La violence du harcèlement
Commençons par le commencement. Les élèves en sont convenus : Lucas avait bien été exposé à des faits de harcèlement, de la part d’autres élèves de son collège. Le harcèlement est un mot apparu, somme toute, assez récemment dans l’espace public. On n’en parlait pas tant auparavant, même si cette sorte de violence a toujours existé. Au fait, qu’est-ce que c‘est, « harceler » ? Comme toujours, ici, les mots, d’abord. Le Dictionnaire étymologique, de Jean Dubois, Albert Dauzat et Henri Mitterand (Larousse) situe l’apparition du mot en français en 1493. Il s’agit d’un terme associé au mot « herse », qui désigne un outil agricole métallique à dents, un peu comme une scie, utilisé pour travailler la terre. Harceler quelqu’un, c’est s’acharner contre lui par des mots, en lui créant une mauvaise réputation, en faisant porter sur lui toutes sortes d’accusations. Le harcèlement se situe dans les mots : c’est un de ces cas, somme toute assez rares, de ce que l’on appelle le performatif, c’est-à-dire de cas dans lesquels on fait agir les mots, de situations dans lesquelles les mots n’ont pas seulement du sens, mais ont aussi un effet. Le harcèlement consiste dans des mots qui ont pour effet de faire souffrir l’autre, à la fois par la violence des mots que l’on emploie et par la répétition, qui l’amène à se sentir, en quelque sorte, enfermé dans les paroles de l’autre, sans pouvoir y échapper. C’est une prison, le harcèlement : il a l’effet d’un enfermement dans les mots.

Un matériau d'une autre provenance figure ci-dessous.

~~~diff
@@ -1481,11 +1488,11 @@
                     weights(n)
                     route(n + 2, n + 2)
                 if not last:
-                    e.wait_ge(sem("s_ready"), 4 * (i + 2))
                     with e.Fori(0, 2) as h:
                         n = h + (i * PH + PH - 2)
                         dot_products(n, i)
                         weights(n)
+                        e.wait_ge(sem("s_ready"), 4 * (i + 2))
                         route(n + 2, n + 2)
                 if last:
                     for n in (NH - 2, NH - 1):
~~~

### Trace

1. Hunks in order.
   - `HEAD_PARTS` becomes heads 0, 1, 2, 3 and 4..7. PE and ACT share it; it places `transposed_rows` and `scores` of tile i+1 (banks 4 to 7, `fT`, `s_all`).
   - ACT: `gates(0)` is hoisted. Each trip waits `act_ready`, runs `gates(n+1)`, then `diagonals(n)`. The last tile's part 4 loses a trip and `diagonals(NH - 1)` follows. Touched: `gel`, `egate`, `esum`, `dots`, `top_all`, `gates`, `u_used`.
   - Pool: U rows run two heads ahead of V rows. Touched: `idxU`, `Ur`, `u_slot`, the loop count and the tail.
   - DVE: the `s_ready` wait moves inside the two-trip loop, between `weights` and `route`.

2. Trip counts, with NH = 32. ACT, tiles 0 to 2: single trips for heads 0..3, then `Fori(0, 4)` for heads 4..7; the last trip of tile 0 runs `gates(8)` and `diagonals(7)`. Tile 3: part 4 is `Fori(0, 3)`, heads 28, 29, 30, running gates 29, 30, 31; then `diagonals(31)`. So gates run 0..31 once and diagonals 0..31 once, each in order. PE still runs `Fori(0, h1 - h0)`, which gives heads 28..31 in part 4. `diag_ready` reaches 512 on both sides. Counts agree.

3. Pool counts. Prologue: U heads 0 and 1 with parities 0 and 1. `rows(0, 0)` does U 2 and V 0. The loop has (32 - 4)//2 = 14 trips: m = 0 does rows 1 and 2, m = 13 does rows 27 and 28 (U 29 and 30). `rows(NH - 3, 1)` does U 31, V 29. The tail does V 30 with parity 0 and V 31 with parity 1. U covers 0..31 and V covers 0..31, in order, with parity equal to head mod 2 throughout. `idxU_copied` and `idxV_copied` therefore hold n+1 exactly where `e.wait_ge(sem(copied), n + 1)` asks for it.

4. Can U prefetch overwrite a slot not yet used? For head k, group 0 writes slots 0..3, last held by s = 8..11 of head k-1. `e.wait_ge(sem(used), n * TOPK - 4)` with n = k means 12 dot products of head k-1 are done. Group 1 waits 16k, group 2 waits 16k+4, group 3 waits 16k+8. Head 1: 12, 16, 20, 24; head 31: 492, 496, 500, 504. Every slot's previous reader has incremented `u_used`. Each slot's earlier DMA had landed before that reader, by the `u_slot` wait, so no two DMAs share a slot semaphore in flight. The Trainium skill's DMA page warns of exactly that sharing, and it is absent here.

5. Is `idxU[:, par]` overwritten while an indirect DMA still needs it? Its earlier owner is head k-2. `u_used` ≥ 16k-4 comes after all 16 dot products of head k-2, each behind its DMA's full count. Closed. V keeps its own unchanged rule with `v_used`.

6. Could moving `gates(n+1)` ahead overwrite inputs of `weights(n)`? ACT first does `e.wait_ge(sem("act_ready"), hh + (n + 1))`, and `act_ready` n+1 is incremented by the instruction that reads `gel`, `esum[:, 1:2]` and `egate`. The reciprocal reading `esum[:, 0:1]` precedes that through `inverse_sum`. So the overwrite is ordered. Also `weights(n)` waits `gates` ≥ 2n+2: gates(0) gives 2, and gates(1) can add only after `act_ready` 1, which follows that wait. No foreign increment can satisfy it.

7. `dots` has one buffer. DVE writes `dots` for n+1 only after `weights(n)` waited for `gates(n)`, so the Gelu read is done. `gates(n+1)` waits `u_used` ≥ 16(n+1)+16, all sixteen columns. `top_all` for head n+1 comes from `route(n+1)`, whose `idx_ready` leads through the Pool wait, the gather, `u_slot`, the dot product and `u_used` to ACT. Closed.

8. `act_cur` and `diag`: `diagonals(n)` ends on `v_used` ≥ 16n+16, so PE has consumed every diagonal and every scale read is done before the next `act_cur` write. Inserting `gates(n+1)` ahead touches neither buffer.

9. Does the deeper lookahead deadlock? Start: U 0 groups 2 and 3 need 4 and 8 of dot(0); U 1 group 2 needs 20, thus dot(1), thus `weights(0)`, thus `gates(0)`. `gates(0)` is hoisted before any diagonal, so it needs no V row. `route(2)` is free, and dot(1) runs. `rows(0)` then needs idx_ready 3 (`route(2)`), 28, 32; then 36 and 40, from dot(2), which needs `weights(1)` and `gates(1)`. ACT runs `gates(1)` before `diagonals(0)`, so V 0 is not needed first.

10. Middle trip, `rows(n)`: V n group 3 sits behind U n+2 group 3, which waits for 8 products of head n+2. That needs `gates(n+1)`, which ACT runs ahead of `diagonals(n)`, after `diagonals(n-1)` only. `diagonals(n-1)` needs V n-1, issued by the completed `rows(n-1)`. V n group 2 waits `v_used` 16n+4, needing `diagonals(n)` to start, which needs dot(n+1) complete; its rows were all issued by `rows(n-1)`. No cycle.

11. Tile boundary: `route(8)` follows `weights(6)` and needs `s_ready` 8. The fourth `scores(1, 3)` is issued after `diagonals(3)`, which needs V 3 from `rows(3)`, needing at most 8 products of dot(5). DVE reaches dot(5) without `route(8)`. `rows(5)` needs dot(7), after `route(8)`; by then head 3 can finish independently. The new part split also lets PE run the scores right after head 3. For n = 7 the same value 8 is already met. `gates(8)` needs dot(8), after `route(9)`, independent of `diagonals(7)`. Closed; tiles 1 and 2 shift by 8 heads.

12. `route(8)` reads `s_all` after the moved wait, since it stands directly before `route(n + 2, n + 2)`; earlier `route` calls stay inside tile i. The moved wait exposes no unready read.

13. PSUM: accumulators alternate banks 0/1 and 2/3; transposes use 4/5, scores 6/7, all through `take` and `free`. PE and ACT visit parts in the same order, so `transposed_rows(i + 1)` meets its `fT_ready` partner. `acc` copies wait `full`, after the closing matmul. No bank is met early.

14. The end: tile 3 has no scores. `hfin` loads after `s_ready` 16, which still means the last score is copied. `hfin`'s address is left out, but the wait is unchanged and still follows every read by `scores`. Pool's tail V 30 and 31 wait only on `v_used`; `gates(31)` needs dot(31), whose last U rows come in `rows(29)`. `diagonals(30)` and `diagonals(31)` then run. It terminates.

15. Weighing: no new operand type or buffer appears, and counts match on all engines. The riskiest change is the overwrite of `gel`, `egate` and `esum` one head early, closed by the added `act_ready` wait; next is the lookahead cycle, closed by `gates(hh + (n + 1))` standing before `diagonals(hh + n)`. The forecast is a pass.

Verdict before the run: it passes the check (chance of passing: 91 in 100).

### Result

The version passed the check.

Le rôle du collège et de l’éducation
La particularité de la situation du collégien qui a fini par se suicider, c’est que les faits se sont déroulés dans le cadre de l’école. Alors qu’une école est un espace dans lequel, comme par définition, les élèves qui le fréquentent devraient être protégés par l’État, cette fois, l’adolescent a été exposé, sans pouvoir leur résister ni s’en protéger, au harcèlement des mots des autres. Il a été confronté aux autres au cours de pratiques de langage qui le désignaient, en quelque sorte, comme un ennemi de qui il fallait triompher, comme un « autre » qu’il fallait dominer. Quoi qu’elles en disent après coup, les autorités de l’établissement ont manqué à leurs devoirs les plus élémentaires : protéger leurs élèves de la violence. Pis : c’est de leur propre établissement qu’est montée la violence. Non seulement l’établissement n’a pas protégé l’adolescent de la violence, mais ils ont laissé les autres exercer sur lui cette violence alors qu’ils avaient la responsabilité de les empêcher de le faire. L’éducation, dans cette situation, n’a pas rempli son rôle, elle n’a pas fait son travail, mais, de plus, c’est l’État qui a manqué à ses devoirs. Peut-être faut-il voir derrière ce manque évident d’action de la part des autorités de l’Éducation nationale, une manifestation de plus de l’affaiblissement de l’Etat dans notre époque dominée par l’hégémonie du libéralisme et le recul de la puissance publique. Tout semble s’être passé comme si le collège, un établissement public d’enseignement, avait été absent. L’enquête menée après l’événement aurait dû être mise en œuvre avant. Nous nous trouvons aussi, dans cette situation, devant l’absence d’un encadrement suffisant des établissements scolaires, devant l’absence, dans les établissements, de personnalités à l’écoute des jeunes afin de les accompagner dans la construction de leur identité.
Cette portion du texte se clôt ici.